--- DATA LISTING Enclosed Below ---

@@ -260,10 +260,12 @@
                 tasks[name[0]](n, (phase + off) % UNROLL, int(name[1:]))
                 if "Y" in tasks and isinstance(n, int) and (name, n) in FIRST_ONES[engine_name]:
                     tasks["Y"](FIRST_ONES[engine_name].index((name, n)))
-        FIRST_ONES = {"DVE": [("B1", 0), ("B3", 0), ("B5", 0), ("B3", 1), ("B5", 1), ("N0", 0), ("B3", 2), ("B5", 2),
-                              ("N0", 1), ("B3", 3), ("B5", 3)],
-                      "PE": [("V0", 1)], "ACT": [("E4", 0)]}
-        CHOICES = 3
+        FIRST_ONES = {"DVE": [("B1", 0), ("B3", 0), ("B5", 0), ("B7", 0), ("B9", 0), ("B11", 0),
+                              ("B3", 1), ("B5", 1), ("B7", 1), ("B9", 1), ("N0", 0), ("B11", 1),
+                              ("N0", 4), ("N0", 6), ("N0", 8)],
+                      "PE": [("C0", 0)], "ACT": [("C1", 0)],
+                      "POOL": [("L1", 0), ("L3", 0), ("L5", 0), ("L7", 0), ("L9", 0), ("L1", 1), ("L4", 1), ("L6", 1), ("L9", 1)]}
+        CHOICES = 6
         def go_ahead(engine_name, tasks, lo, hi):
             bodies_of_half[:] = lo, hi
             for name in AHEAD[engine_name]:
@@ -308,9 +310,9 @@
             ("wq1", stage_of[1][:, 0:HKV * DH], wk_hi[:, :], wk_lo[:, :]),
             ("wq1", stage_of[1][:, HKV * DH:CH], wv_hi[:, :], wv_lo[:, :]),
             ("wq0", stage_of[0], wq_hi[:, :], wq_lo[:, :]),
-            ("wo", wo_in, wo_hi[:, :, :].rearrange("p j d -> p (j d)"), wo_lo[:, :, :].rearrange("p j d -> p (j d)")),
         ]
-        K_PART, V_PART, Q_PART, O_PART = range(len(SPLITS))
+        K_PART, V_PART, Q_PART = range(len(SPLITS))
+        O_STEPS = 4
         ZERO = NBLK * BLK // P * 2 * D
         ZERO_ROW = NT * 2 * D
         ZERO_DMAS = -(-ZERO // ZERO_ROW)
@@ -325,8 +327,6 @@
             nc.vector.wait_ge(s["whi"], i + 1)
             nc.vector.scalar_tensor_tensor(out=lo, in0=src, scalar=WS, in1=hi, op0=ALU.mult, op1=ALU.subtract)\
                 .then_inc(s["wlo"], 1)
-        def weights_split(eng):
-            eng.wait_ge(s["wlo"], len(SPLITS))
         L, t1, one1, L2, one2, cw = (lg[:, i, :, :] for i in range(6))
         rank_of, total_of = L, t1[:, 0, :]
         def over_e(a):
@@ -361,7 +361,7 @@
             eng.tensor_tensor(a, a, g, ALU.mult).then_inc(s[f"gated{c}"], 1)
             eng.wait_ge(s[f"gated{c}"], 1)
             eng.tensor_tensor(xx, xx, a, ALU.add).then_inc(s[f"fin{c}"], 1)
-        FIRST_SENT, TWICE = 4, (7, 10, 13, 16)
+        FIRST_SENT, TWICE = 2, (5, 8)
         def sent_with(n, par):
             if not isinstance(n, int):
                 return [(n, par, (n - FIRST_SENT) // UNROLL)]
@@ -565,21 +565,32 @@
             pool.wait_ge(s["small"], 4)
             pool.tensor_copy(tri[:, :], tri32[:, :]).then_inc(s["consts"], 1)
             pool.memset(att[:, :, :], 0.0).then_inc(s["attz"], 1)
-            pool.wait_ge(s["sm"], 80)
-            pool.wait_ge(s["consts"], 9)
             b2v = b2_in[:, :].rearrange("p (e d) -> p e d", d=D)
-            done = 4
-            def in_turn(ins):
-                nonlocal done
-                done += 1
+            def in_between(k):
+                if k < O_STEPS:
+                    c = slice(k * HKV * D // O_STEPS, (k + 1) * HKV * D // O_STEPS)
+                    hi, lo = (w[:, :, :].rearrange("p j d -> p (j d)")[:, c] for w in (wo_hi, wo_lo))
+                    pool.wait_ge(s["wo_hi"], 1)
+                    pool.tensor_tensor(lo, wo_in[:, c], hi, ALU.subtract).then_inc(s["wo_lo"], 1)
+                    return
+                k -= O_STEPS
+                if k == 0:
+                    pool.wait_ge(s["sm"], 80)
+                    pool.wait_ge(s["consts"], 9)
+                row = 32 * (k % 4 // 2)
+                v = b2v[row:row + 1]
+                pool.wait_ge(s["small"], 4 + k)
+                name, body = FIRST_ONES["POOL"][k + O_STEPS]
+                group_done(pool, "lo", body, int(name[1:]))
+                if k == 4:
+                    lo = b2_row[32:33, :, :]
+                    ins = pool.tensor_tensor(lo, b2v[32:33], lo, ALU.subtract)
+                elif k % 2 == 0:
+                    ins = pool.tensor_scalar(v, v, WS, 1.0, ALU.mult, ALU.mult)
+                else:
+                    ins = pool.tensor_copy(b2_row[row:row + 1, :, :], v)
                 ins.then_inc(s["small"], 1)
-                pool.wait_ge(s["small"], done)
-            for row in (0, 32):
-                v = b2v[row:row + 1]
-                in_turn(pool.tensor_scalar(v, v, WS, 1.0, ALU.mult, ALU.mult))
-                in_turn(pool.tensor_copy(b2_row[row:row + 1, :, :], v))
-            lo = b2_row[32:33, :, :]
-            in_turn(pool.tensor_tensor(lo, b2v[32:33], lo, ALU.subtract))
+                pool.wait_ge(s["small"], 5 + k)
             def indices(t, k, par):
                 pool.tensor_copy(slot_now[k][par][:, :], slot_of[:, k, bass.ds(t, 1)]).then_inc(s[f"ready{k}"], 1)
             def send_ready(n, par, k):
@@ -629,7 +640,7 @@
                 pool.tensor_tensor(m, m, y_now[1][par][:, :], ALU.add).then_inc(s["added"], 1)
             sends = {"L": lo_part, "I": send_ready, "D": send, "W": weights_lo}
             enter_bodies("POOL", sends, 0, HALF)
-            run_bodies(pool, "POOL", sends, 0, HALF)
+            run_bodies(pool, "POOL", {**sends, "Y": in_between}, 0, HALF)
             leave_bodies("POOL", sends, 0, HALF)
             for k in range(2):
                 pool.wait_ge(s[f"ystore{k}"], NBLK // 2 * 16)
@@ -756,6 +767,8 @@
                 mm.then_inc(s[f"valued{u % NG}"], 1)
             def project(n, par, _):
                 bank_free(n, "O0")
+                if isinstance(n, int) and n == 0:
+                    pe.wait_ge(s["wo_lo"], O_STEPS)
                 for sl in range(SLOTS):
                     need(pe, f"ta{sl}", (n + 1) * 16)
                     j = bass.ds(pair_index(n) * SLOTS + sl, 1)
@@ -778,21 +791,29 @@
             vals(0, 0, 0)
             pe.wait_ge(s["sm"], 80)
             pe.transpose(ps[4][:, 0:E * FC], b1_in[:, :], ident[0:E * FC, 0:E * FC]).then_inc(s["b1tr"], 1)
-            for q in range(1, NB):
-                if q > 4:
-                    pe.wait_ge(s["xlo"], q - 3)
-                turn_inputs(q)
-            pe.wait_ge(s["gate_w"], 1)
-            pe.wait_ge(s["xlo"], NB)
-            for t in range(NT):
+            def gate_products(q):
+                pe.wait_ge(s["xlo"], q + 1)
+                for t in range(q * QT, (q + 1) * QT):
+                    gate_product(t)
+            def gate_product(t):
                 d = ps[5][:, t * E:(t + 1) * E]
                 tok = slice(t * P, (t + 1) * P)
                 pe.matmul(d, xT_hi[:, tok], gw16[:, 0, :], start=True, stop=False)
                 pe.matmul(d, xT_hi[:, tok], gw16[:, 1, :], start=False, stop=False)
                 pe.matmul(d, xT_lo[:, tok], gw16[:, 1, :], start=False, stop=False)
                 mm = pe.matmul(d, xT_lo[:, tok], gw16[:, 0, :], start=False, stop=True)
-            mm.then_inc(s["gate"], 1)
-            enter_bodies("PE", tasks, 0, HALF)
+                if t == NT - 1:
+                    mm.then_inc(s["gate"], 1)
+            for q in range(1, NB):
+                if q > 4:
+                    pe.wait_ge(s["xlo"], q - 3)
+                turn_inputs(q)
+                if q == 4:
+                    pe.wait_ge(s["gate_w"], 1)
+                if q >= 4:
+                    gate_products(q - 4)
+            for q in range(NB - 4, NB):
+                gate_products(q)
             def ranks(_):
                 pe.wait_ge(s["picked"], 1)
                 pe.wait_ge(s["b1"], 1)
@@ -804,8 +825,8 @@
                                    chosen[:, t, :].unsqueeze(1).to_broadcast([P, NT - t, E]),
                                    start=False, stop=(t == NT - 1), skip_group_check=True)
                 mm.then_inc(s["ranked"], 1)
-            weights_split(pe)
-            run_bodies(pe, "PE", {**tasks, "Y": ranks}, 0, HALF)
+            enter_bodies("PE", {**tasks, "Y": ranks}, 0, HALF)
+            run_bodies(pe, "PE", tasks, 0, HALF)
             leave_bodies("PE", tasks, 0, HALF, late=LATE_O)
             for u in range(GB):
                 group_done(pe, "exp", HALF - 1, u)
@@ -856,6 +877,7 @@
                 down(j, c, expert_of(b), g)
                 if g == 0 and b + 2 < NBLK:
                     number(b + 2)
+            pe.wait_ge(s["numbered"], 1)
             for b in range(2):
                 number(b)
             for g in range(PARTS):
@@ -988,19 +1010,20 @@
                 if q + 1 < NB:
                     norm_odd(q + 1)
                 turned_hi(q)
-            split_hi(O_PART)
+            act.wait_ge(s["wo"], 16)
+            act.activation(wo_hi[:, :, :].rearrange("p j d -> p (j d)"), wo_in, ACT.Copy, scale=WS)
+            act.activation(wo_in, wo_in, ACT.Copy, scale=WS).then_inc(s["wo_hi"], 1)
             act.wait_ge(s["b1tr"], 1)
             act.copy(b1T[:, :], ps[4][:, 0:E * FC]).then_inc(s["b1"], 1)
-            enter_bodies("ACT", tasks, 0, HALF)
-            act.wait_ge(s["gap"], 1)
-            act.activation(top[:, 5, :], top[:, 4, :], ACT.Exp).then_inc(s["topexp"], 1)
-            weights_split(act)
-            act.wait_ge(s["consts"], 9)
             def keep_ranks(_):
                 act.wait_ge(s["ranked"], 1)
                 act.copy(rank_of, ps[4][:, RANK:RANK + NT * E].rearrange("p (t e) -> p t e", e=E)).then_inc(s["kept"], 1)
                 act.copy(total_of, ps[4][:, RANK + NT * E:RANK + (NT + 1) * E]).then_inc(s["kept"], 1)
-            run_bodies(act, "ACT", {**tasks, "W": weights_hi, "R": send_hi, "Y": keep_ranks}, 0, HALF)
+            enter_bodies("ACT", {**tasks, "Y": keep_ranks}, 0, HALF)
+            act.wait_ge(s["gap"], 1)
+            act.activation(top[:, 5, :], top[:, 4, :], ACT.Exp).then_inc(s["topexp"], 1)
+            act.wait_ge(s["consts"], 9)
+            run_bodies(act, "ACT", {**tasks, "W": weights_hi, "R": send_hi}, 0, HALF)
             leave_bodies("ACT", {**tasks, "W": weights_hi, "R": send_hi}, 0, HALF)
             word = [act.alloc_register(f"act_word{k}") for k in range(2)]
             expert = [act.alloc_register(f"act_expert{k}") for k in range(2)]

--- End of Enclosed DATA LISTING ---

■ **WHAT YOU HAVE TO DO**
When a line above includes the word "kept", please list that line.

■ **WRITTEN SOLUTION**
                 act.copy(rank_of, ps[4][:, RANK:RANK + NT * E].rearrange("p (t e) -> p t e", e=E)).then_inc(s["kept"], 1)
                 act.copy(total_of, ps[4][:, RANK + NT * E:RANK + (NT + 1) * E]).then_inc(s["kept"], 1)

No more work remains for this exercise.